It was such a sweet dream! And things were going so smoothly -I never even got morning sickness! But at the beginning of the third trimester my blood pressure went way up and they could no longer handle me at the birthing center because they were worried about preeclampsia. I had to transfer my care to a hospital so I started seeing the midwife team there. I was able to keep my blood pressure fairly low (in the borderline range instead of high) with lots of rest and a healthy diet. The midwives and I thought I’d still be able to do a natural birth. I had had two panic attacks just thinking about the possibility of an epidural or c-section, so I was thrilled!
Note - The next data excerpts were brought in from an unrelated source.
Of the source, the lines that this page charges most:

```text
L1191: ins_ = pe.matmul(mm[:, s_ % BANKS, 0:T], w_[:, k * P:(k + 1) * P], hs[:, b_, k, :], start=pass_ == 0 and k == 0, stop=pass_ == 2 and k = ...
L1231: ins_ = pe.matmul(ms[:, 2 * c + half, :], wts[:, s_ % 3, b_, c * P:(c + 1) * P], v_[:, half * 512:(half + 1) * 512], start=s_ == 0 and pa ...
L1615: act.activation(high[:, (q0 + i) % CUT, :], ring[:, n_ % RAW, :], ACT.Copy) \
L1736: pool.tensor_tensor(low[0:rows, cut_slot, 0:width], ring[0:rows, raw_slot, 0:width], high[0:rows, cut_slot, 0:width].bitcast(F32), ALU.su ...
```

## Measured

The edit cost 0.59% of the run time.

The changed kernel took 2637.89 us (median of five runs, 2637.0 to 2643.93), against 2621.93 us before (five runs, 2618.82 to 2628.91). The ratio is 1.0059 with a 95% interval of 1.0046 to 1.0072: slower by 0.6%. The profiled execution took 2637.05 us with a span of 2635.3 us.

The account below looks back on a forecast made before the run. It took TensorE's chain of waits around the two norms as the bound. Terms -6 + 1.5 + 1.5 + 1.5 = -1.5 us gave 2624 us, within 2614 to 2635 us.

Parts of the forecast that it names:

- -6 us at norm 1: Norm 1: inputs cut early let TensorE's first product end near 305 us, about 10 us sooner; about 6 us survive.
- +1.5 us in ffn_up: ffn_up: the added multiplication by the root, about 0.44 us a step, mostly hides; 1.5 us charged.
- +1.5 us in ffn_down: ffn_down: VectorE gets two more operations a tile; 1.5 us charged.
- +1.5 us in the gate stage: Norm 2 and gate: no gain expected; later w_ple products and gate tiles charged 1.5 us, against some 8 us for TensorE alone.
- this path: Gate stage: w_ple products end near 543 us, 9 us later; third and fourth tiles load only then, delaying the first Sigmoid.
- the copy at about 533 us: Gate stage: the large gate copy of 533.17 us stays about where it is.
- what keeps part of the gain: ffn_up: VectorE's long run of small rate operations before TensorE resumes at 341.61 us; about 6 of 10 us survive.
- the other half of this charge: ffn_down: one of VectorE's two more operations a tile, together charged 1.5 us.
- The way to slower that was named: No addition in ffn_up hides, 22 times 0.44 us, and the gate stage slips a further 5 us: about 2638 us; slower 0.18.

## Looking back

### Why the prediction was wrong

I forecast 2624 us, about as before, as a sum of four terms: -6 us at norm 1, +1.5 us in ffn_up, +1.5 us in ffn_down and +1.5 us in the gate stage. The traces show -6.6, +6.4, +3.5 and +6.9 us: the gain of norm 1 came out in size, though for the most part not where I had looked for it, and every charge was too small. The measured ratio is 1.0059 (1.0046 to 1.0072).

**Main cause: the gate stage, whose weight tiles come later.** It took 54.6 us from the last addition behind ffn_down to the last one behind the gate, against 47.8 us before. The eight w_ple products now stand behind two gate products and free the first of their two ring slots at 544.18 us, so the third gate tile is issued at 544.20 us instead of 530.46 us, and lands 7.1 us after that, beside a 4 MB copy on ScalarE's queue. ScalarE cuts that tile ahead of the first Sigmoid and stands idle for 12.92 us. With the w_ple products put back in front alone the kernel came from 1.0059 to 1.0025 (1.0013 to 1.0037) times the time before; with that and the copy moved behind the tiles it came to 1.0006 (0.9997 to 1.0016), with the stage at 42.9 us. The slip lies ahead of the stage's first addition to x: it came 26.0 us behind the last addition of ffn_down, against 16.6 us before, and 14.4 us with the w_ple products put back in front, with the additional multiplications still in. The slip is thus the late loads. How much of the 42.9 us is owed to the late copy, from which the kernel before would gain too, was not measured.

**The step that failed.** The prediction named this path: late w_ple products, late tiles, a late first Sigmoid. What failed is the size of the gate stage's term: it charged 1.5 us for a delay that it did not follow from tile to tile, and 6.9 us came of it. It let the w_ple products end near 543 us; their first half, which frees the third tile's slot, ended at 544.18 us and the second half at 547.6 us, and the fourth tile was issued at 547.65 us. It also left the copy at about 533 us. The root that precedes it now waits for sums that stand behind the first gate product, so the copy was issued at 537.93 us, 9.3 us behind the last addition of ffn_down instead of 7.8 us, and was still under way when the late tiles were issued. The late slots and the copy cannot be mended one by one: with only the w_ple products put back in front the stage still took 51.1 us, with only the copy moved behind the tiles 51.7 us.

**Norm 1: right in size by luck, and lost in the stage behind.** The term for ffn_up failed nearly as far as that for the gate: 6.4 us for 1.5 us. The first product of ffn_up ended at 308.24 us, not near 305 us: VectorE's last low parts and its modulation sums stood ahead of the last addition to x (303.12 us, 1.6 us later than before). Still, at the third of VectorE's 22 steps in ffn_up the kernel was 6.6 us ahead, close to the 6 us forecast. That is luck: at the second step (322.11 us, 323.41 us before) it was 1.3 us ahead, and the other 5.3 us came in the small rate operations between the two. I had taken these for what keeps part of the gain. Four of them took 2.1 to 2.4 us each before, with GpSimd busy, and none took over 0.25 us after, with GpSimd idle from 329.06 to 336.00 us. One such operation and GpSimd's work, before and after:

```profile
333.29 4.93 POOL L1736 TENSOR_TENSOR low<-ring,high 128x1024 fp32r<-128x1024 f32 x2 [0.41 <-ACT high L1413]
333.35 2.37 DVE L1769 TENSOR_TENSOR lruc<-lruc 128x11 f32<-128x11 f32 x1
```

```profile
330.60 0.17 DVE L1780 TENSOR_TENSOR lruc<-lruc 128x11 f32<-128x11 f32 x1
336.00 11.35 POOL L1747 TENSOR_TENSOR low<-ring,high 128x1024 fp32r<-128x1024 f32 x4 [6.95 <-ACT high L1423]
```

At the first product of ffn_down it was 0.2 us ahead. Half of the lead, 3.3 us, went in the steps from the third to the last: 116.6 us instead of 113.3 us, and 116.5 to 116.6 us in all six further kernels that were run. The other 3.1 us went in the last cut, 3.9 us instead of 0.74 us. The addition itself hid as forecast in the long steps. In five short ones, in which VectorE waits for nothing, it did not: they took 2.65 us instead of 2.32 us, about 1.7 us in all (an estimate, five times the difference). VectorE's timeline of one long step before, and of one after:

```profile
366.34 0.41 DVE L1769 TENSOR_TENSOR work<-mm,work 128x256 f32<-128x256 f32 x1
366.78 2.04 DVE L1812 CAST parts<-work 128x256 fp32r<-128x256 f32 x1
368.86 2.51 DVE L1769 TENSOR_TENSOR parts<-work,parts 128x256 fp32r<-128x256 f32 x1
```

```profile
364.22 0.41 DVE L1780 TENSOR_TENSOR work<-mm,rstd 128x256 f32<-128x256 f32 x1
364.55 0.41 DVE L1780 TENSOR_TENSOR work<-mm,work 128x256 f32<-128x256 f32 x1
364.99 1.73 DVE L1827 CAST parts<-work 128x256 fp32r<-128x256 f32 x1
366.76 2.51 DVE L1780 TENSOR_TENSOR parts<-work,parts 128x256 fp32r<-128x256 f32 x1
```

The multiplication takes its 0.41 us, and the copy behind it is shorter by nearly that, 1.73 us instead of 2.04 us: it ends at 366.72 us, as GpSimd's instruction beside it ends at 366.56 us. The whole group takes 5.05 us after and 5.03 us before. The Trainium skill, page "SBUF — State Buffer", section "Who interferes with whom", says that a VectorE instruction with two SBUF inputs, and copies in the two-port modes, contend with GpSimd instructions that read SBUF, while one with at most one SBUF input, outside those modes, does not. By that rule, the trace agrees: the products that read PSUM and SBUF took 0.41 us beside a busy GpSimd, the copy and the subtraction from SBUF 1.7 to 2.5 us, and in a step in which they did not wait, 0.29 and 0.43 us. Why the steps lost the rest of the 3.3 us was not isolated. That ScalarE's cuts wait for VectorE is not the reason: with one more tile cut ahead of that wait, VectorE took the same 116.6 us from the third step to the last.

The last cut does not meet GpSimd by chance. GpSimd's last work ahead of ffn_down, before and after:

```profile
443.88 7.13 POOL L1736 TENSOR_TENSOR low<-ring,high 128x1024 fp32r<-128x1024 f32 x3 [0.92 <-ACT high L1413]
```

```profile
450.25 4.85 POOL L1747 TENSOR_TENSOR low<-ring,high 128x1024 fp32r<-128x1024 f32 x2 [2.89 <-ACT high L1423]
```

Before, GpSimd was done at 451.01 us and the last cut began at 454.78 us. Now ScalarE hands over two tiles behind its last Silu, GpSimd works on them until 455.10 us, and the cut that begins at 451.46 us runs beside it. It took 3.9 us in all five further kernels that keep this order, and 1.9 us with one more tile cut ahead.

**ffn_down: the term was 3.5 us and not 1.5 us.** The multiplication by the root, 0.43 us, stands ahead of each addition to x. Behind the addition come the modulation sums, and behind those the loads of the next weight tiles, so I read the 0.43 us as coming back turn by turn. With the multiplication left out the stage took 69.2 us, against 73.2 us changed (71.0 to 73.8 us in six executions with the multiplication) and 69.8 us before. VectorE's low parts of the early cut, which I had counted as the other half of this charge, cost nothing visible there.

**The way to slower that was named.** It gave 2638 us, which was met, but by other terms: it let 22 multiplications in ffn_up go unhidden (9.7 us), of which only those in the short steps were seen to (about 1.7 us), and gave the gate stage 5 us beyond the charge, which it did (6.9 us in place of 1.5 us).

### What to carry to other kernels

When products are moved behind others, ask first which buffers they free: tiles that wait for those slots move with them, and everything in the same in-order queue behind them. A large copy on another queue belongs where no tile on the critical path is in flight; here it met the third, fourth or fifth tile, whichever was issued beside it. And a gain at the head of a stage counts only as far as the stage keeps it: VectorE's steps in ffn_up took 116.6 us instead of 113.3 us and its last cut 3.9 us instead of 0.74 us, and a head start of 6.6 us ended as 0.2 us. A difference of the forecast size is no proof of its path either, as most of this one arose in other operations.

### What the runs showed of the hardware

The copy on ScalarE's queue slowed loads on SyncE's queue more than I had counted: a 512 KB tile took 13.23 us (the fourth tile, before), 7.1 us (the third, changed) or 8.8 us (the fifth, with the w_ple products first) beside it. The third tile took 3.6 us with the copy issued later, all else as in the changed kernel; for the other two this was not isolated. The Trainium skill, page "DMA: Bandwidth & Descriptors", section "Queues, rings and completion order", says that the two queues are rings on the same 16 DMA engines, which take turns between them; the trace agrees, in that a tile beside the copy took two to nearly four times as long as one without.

But at 35 weeks my blood pressure went sky high again. They had to put me on medication to bring it down and they scheduled me for an induction at 37 weeks 5 days. The reason high blood pressure is so dangerous in pregnancy is because the blood flow isn’t able to get to the placenta and to the baby as well and it can lead to preeclampsia which causes problems with the mom’s liver and kidneys and can cause seizures which can be fatal for the mom. A little over a week before my induction my blood pressure rose again and my blood and urine test results were now showing more signs of preeclampsia. They decided it wouldn’t be safe to let me go home. They kept me at the hospital and started the process to induce me. My husband and kids were at a family reunion in Park City so I had to call them and tell them to come home early (I had driven myself to the hospital).
It was Sunday morning when I came in (36 weeks 4 days). They gave me Cytotec to soften my cervix since my body wasn’t quite ready for giving birth yet. After 4 doses, my cervix had softened but still was only dilated to a 1. Sunday night they put a balloon in my cervix to help it open up more-that was uncomfortable! By Monday morning the balloon came out and I was dilated to a 5 so they started me on Pitocin to get my contractions going. We had done a Hypnobabies home study course so I was using self hypnosis to stay relaxed and calm during labor and it was working great! Devan thought I was sleeping through the contractions.
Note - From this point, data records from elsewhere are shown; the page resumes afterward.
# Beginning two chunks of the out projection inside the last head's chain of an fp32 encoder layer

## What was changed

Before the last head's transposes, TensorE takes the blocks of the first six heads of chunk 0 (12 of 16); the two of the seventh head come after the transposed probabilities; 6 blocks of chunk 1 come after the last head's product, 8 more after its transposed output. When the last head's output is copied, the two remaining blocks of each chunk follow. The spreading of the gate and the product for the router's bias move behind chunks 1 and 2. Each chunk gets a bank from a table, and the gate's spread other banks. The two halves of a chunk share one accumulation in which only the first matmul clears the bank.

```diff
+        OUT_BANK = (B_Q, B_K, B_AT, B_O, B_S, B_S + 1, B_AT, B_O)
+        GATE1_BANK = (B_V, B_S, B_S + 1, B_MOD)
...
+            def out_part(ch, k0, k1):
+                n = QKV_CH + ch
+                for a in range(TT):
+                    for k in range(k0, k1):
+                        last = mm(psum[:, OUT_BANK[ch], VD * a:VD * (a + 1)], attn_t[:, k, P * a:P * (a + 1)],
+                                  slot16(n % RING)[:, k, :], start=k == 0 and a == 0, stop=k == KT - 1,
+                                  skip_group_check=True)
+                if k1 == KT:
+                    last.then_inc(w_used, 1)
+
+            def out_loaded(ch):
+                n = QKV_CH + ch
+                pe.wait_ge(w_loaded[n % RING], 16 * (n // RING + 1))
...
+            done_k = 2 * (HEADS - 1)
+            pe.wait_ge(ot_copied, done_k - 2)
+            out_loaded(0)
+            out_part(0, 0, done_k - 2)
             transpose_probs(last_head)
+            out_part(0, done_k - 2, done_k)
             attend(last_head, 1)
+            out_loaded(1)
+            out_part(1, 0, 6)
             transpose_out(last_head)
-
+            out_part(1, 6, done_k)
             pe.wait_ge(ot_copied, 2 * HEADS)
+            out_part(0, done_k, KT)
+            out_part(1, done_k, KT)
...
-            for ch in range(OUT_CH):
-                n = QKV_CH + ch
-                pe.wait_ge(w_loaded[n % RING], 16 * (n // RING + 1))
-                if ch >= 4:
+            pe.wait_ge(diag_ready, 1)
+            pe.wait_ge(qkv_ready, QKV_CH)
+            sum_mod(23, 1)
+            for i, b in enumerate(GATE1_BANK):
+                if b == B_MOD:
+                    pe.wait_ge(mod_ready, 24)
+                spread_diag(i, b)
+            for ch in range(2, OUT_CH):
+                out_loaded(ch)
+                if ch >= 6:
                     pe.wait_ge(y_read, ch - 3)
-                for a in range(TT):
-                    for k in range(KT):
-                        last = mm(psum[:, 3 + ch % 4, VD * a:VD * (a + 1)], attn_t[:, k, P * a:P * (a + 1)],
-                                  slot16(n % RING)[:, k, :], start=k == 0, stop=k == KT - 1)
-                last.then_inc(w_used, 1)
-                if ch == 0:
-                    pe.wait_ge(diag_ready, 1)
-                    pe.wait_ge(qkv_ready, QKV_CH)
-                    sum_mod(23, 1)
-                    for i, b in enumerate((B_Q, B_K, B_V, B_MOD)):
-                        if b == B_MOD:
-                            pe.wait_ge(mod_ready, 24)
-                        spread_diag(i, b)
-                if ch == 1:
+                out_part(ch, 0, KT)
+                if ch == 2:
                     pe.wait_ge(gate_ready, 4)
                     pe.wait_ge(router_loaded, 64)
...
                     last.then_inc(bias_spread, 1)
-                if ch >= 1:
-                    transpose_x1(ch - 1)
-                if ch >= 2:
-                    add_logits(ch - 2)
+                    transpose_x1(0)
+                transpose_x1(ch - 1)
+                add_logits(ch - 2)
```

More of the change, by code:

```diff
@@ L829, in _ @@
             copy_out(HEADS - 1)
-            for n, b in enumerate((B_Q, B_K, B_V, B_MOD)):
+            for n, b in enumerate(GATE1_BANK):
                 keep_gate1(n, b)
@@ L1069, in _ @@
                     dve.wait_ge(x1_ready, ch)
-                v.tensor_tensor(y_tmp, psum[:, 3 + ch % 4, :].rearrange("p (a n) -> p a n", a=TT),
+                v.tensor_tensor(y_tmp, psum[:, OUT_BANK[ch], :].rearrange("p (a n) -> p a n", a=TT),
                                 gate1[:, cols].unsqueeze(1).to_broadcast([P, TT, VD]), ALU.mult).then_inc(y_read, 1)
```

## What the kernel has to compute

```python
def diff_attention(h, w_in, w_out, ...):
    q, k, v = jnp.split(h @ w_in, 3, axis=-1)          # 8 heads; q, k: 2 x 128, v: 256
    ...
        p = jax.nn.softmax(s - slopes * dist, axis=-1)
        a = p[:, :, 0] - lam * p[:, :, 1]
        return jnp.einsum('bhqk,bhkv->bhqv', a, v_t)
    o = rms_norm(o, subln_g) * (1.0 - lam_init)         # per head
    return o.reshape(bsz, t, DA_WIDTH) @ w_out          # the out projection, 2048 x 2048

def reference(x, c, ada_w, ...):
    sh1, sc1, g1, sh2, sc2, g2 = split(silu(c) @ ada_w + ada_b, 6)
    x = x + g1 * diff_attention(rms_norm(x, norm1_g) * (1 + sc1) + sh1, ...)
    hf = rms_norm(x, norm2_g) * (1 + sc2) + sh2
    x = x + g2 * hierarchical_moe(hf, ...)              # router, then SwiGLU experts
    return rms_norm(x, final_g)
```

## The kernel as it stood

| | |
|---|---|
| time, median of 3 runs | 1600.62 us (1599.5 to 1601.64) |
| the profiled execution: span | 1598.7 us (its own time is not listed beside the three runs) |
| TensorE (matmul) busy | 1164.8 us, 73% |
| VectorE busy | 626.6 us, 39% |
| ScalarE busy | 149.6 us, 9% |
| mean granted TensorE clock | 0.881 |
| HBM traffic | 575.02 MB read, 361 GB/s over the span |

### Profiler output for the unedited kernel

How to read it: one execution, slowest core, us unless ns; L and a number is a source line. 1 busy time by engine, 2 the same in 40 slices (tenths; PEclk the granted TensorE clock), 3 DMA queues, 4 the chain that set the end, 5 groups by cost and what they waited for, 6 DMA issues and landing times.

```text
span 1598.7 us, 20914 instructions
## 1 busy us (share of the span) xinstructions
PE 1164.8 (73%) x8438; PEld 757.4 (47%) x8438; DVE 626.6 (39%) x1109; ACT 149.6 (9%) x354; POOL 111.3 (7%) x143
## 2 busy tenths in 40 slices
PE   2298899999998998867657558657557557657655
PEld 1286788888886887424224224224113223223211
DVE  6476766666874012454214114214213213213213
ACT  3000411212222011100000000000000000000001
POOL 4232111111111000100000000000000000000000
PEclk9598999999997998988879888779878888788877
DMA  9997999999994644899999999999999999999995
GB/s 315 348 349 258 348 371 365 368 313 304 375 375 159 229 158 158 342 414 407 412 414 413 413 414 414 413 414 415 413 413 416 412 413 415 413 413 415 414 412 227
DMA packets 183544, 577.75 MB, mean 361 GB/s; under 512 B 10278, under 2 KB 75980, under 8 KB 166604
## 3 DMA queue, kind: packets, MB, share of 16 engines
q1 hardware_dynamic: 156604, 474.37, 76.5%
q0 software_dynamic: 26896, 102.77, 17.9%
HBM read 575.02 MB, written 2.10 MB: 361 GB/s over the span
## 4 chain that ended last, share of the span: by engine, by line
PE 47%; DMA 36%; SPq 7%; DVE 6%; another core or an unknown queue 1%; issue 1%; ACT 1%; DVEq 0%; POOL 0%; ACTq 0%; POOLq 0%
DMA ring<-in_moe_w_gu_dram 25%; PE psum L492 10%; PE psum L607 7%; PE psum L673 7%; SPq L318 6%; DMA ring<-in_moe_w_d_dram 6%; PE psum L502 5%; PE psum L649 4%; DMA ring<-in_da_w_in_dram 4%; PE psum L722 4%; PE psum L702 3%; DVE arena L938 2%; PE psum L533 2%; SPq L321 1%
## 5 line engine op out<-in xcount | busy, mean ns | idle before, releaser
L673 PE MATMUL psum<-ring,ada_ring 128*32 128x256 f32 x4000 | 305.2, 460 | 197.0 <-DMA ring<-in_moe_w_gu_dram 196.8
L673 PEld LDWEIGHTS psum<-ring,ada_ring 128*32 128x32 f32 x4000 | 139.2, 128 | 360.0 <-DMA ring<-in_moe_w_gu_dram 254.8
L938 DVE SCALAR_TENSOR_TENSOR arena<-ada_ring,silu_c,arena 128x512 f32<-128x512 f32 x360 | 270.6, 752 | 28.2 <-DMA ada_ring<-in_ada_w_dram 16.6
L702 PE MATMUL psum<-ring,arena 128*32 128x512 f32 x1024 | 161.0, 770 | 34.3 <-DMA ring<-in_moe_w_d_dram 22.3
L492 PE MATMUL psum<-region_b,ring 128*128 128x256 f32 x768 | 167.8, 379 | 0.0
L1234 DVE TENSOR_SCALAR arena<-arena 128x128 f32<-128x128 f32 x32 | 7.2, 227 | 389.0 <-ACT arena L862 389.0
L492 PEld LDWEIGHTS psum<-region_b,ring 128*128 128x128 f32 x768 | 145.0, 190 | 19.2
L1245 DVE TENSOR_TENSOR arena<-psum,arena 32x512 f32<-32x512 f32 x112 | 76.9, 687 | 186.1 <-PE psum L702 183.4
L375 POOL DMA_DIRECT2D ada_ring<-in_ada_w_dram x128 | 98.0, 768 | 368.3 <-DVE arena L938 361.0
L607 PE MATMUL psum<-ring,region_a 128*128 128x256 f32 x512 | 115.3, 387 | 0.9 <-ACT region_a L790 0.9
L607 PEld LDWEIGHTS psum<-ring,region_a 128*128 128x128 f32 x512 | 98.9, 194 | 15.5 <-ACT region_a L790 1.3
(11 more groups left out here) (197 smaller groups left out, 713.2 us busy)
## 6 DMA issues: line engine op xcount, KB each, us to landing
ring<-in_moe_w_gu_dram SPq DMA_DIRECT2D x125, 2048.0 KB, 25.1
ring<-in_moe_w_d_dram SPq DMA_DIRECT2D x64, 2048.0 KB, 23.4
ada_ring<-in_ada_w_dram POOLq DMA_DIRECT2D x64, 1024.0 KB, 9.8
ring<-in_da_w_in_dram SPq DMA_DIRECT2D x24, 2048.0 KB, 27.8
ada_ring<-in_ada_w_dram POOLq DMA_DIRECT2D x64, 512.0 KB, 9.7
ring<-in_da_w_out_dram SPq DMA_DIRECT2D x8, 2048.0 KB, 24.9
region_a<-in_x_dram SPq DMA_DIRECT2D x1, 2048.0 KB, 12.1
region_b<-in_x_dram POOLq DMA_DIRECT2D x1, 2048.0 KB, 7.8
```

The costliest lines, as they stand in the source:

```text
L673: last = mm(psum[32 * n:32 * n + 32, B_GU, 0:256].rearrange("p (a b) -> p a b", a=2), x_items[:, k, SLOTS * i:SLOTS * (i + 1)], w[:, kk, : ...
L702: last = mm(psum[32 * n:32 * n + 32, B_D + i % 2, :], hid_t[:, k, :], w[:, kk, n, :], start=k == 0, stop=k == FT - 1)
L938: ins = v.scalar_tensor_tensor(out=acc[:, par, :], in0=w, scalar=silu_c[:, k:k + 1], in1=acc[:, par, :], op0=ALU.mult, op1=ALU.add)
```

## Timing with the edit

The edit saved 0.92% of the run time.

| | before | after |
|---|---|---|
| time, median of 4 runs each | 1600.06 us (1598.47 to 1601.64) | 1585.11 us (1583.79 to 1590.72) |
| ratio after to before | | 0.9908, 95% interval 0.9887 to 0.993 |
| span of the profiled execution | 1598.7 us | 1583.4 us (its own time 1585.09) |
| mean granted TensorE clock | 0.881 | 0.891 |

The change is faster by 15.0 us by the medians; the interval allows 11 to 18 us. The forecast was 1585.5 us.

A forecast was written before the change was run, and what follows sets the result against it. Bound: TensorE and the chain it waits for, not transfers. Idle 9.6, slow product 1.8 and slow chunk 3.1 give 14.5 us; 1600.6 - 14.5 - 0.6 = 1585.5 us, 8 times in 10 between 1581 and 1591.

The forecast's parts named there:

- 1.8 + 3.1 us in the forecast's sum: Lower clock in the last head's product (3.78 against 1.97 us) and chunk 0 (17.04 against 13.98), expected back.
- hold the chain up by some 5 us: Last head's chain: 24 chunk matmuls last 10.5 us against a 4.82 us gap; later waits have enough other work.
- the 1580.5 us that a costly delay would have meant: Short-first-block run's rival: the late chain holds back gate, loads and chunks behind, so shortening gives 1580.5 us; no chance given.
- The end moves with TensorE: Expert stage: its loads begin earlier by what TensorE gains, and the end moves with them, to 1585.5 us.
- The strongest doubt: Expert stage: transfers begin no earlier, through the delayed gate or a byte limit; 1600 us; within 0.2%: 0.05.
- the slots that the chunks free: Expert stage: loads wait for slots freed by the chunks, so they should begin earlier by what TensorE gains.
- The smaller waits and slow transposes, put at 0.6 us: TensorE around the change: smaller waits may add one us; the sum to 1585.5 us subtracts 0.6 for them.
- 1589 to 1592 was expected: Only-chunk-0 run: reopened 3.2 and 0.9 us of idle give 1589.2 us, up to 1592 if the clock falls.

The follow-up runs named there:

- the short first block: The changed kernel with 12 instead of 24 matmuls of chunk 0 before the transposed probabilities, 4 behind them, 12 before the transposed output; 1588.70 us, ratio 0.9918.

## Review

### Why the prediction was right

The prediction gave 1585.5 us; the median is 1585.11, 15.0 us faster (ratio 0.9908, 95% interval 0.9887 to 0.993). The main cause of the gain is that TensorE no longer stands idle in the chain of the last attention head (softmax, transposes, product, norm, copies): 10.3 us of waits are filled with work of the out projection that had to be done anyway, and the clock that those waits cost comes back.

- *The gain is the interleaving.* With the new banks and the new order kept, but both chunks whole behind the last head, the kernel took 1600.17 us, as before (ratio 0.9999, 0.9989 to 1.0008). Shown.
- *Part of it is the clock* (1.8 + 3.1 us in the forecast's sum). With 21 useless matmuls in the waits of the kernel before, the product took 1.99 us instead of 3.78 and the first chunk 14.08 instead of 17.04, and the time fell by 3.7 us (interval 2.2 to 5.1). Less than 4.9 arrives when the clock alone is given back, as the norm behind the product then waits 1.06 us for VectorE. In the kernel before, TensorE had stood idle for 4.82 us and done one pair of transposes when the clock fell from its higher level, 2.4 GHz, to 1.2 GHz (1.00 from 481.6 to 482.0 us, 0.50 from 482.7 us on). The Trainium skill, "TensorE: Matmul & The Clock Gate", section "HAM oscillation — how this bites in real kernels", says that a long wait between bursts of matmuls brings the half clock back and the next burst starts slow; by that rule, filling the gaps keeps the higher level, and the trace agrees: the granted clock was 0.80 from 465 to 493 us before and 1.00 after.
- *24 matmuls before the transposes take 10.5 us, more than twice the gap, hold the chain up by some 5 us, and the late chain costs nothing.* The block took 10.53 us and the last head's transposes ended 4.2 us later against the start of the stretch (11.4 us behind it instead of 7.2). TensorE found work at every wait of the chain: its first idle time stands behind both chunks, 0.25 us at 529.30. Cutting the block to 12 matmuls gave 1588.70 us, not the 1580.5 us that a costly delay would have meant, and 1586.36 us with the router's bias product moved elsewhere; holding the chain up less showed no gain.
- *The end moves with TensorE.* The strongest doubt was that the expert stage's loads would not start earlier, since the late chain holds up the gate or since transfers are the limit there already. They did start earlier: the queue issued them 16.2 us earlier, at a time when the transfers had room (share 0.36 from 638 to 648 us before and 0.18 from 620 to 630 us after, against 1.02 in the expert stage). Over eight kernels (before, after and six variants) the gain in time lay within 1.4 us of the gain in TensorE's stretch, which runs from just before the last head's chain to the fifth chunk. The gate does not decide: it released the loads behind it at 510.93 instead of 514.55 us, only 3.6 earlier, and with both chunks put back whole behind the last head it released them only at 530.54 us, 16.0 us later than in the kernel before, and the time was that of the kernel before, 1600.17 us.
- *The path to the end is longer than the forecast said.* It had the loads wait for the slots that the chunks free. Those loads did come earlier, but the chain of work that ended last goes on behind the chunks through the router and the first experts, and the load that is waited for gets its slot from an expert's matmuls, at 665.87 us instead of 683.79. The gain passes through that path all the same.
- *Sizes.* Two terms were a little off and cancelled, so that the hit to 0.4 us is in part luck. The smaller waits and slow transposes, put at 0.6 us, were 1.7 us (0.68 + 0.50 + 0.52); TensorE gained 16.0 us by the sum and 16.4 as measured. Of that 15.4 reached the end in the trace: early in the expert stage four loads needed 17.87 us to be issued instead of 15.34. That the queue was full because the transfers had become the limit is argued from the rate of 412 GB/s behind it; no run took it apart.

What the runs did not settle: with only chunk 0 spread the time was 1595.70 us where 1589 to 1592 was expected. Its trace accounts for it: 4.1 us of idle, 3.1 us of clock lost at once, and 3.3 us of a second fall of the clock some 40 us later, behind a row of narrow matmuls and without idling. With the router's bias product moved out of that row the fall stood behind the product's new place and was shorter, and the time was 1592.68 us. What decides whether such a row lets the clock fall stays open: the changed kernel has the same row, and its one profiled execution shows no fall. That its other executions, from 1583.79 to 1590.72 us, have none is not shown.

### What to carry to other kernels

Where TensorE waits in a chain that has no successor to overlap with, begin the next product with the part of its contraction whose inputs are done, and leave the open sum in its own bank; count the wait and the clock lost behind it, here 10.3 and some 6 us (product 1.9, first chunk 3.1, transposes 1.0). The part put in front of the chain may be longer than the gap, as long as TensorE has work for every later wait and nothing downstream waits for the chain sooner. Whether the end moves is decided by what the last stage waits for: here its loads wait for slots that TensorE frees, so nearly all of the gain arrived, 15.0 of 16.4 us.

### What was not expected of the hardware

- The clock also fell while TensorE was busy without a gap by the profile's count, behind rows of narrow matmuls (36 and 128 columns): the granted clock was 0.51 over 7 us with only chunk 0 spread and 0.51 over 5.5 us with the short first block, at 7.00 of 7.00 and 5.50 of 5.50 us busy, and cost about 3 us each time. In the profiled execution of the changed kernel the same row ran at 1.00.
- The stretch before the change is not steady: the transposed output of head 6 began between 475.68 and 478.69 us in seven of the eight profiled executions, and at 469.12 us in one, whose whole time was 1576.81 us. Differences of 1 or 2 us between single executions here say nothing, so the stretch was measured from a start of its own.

Sometime on Monday my water broke. The nurses didn’t believe me until the midwife did the next cervical exam and confirmed that I was right. Contractions continued but I wasn’t really progressing. The midwife suggested I get up and sit on the birthing ball for a while and go for a walk as well. It was so nice to get out of bed! But when I came back, my blood pressure had gone sky high again. They were worried about seizures so they put me on Magnesium Sulfate through my IV. It was horrible! The second it started flowing into me I felt like my whole body was on fire -I was so hot! They also had to put in a catheter because they have to monitor the urine output closely when you’re on the mag.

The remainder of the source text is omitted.